(TASK ITEM):
In the listing below, the answer starts at the line that has "is added at" and stops after the line that has "lags by one."; please repeat that part exactly and nothing more.

(DATA UNDER STUDY):
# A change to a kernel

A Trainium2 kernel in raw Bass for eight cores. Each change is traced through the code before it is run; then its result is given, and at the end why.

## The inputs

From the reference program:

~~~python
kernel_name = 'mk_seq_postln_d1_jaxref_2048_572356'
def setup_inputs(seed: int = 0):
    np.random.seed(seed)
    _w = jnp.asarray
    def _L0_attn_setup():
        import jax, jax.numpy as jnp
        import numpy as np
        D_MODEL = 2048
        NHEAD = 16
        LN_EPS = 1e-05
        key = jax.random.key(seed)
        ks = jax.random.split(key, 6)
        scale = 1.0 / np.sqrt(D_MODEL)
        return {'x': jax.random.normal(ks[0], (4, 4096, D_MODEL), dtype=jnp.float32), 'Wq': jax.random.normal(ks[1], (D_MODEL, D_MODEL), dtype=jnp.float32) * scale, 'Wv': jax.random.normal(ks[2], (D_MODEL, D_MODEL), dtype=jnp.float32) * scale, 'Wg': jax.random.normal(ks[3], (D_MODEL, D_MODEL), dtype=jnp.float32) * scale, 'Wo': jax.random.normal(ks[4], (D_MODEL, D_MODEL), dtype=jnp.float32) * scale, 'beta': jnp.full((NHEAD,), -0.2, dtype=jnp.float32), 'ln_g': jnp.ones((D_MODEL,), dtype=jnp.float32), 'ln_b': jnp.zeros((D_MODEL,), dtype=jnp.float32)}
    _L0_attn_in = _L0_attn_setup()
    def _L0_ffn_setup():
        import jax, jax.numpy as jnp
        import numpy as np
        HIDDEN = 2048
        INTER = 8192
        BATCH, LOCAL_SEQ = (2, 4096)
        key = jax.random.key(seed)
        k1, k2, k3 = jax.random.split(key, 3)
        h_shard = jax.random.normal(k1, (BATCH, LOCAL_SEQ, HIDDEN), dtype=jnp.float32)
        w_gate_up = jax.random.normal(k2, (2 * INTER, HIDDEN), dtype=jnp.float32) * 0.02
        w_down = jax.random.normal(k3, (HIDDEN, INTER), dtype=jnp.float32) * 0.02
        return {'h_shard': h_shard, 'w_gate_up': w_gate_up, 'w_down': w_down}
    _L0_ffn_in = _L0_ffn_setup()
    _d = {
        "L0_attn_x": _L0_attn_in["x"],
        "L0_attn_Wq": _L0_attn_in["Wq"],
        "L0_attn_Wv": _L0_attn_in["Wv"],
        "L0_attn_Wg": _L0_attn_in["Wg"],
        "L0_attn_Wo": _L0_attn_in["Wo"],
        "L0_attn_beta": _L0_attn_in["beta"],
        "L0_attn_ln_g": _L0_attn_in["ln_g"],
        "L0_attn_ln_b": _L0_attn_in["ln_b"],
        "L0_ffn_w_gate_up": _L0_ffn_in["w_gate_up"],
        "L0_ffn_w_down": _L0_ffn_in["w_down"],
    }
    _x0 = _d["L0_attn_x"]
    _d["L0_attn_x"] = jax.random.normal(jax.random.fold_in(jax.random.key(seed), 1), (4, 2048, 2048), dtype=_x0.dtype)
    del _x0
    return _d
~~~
--
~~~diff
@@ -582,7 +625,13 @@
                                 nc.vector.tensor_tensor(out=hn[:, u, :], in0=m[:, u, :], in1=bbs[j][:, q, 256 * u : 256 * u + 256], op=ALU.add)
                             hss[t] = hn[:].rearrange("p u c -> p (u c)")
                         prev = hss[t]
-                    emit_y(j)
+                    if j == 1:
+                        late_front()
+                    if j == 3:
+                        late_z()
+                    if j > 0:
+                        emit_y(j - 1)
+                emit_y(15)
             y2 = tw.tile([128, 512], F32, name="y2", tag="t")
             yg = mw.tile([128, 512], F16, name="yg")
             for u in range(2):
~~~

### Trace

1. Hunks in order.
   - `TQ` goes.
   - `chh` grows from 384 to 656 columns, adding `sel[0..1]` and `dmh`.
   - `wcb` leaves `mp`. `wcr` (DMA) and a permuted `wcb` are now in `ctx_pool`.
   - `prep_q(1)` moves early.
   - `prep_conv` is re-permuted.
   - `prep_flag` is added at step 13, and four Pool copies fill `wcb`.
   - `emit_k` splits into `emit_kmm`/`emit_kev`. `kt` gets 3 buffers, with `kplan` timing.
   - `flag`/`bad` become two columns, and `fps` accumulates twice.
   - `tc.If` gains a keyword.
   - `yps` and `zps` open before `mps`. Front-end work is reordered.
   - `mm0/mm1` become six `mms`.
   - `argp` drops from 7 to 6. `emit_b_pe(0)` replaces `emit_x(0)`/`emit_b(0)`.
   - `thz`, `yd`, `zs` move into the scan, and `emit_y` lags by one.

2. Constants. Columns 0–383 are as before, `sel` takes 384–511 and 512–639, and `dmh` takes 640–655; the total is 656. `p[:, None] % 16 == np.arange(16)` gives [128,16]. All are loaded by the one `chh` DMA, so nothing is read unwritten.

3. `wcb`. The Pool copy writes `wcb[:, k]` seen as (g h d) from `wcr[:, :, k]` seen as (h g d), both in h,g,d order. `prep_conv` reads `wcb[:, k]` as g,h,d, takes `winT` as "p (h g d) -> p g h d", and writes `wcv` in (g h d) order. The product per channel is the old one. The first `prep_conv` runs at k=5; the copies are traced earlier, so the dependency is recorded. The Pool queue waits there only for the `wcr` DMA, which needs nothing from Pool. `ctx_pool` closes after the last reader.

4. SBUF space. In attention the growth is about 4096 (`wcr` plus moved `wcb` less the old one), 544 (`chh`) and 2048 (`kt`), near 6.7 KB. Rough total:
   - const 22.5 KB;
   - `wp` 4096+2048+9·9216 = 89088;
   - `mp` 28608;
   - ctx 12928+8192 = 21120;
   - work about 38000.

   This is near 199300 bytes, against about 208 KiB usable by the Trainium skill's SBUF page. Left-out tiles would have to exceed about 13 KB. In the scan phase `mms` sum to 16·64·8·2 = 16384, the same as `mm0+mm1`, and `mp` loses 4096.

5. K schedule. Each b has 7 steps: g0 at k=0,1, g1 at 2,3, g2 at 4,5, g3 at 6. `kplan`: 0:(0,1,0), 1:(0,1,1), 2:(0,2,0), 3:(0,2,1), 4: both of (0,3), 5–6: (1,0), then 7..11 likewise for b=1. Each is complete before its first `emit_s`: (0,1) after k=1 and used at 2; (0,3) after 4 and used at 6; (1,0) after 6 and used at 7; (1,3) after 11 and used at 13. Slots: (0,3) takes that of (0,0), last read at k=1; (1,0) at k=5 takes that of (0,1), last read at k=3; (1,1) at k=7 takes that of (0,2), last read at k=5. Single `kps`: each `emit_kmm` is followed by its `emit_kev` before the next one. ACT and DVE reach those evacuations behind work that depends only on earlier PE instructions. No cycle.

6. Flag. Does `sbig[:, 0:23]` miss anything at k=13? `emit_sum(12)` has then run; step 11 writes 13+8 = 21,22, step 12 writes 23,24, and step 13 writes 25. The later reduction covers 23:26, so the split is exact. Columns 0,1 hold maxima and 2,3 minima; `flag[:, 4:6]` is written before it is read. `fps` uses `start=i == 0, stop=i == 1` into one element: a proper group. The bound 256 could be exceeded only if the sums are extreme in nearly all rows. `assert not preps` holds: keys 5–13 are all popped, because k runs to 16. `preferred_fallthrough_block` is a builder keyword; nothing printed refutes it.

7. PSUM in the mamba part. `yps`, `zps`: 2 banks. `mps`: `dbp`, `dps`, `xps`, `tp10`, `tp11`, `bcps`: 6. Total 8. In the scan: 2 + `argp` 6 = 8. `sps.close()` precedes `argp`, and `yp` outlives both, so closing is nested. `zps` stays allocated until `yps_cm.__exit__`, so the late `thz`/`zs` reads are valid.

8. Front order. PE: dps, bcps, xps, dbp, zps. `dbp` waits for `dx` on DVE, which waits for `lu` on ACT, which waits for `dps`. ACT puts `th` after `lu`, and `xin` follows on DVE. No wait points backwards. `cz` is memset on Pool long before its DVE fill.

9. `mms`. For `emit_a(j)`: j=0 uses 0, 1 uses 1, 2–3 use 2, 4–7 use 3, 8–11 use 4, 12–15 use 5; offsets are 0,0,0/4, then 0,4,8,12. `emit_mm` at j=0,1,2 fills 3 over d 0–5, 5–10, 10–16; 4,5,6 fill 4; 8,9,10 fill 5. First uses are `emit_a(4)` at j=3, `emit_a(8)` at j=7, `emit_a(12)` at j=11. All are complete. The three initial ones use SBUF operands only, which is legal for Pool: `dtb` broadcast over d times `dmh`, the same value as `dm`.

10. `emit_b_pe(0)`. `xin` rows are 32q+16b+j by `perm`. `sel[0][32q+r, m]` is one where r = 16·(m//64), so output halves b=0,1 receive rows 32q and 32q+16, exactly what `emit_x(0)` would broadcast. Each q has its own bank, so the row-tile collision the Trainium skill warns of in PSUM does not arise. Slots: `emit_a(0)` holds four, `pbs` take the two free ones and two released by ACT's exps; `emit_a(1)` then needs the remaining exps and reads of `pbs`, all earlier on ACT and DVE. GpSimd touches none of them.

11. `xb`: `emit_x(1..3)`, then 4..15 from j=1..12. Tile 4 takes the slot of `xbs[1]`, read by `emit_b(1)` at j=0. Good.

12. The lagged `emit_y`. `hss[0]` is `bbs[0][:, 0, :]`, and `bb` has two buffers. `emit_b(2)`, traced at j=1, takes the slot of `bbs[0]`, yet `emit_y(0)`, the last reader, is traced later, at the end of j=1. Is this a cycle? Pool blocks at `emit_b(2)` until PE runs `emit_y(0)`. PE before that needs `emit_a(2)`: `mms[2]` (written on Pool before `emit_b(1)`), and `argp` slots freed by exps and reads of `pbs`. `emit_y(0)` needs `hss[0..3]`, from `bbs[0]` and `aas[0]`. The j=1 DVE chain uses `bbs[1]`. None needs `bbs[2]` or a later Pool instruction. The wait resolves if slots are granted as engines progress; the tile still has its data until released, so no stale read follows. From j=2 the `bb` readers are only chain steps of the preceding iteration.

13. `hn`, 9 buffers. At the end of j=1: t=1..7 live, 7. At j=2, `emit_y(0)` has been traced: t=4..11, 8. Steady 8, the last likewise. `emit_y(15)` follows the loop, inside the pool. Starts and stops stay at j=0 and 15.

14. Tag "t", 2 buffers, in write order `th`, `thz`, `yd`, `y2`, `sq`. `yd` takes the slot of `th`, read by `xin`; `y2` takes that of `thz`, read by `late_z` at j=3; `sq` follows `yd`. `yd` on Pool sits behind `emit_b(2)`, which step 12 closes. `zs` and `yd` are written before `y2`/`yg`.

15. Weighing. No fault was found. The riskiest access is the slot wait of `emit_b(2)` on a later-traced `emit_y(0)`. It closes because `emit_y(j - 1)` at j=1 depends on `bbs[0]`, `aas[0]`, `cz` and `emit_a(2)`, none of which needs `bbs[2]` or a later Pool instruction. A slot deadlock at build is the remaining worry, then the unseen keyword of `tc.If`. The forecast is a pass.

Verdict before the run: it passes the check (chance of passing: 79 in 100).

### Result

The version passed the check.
...
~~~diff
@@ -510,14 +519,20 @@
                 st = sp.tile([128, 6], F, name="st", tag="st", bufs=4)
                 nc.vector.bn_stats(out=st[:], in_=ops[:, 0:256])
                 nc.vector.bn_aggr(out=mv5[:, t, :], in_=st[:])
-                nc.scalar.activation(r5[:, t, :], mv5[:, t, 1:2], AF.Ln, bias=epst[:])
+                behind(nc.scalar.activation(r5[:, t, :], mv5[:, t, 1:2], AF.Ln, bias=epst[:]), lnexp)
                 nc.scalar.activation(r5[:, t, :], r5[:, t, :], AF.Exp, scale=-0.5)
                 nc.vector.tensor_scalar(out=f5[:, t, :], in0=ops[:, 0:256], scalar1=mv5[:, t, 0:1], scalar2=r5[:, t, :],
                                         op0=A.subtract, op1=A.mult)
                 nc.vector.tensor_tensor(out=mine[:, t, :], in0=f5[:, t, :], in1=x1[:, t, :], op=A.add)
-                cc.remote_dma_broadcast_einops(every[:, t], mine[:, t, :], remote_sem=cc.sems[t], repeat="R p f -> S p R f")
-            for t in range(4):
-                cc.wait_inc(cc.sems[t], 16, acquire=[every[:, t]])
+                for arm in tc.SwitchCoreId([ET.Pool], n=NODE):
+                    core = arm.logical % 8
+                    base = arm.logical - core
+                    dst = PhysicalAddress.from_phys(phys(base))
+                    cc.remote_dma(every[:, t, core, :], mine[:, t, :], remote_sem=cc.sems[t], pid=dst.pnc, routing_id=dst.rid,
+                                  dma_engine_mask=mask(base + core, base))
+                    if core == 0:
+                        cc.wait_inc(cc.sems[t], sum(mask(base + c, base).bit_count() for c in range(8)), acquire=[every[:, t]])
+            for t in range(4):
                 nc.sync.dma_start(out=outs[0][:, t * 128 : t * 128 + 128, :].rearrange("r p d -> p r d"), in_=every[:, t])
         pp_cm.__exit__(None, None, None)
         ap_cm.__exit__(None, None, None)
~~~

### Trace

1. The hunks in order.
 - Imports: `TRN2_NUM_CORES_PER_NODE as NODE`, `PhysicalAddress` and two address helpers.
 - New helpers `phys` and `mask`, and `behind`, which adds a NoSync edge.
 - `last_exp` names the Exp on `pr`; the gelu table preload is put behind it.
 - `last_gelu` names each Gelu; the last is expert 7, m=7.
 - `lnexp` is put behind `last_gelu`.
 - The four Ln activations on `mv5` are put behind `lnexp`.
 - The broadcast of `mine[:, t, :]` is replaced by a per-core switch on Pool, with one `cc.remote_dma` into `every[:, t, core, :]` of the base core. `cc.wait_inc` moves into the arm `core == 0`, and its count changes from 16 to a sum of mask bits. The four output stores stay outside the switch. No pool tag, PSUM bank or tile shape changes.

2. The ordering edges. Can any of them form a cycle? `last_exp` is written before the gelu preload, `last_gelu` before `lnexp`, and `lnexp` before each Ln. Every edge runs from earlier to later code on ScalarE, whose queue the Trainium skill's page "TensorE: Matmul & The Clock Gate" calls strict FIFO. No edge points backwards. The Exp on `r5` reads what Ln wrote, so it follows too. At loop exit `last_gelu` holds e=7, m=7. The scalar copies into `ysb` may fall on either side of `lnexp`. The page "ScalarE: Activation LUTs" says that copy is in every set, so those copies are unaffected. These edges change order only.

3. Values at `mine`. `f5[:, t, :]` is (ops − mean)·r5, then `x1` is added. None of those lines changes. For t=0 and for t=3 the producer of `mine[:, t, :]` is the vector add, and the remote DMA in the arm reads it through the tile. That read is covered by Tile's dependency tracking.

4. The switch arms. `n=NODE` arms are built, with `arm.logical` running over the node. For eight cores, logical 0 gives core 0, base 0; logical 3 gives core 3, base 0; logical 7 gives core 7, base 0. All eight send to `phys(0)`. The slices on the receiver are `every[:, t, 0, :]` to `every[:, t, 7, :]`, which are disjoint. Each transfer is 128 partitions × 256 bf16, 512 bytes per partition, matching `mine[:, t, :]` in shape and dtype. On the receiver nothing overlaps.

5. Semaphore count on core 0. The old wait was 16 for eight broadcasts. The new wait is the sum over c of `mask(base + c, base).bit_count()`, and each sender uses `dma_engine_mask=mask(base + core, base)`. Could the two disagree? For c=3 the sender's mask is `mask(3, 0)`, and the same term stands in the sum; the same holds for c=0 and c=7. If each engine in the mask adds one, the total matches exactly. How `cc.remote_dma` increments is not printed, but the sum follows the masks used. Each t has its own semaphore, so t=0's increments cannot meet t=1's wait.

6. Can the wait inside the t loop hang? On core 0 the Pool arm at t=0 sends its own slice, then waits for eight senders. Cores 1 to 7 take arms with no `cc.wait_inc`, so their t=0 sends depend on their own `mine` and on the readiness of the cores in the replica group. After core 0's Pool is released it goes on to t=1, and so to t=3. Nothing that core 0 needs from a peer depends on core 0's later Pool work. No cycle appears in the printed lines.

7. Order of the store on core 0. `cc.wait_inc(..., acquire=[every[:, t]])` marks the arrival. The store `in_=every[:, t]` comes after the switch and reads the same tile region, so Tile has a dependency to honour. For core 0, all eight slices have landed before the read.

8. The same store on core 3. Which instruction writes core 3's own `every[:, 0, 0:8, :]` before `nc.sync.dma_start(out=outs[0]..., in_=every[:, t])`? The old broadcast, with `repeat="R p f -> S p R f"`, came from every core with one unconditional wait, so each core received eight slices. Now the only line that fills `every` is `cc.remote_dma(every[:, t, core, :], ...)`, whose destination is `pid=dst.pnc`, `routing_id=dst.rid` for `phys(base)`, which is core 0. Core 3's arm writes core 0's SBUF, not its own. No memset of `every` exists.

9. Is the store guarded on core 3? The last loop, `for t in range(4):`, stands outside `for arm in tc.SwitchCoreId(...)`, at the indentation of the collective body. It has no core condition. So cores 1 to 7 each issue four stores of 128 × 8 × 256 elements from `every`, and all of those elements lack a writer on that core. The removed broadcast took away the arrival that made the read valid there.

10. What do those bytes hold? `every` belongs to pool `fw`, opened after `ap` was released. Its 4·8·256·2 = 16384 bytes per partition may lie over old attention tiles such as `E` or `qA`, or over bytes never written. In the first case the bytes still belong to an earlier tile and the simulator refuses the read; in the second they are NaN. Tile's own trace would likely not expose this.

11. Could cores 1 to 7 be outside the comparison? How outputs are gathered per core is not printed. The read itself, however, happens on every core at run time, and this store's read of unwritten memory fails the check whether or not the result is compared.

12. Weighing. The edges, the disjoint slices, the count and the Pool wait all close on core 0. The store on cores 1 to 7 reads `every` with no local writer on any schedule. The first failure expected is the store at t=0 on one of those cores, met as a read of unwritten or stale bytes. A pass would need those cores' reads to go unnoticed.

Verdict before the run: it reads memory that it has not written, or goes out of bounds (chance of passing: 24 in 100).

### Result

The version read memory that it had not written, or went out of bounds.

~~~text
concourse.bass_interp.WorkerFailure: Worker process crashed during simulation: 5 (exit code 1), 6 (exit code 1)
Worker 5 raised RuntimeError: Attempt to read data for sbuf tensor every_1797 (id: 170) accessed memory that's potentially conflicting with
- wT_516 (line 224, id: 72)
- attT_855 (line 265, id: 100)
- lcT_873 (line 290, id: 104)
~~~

(EXERCISE ANSWER):
   - `prep_flag` is added at step 13, and four Pool copies fill `wcb`.
   - `emit_k` splits into `emit_kmm`/`emit_kev`. `kt` gets 3 buffers, with `kplan` timing.
   - `flag`/`bad` become two columns, and `fps` accumulates twice.
   - `tc.If` gains a keyword.
   - `yps` and `zps` open before `mps`. Front-end work is reordered.
   - `mm0/mm1` become six `mms`.
   - `argp` drops from 7 to 6. `emit_b_pe(0)` replaces `emit_x(0)`/`emit_b(0)`.
   - `thz`, `yd`, `zs` move into the scan, and `emit_y` lags by one.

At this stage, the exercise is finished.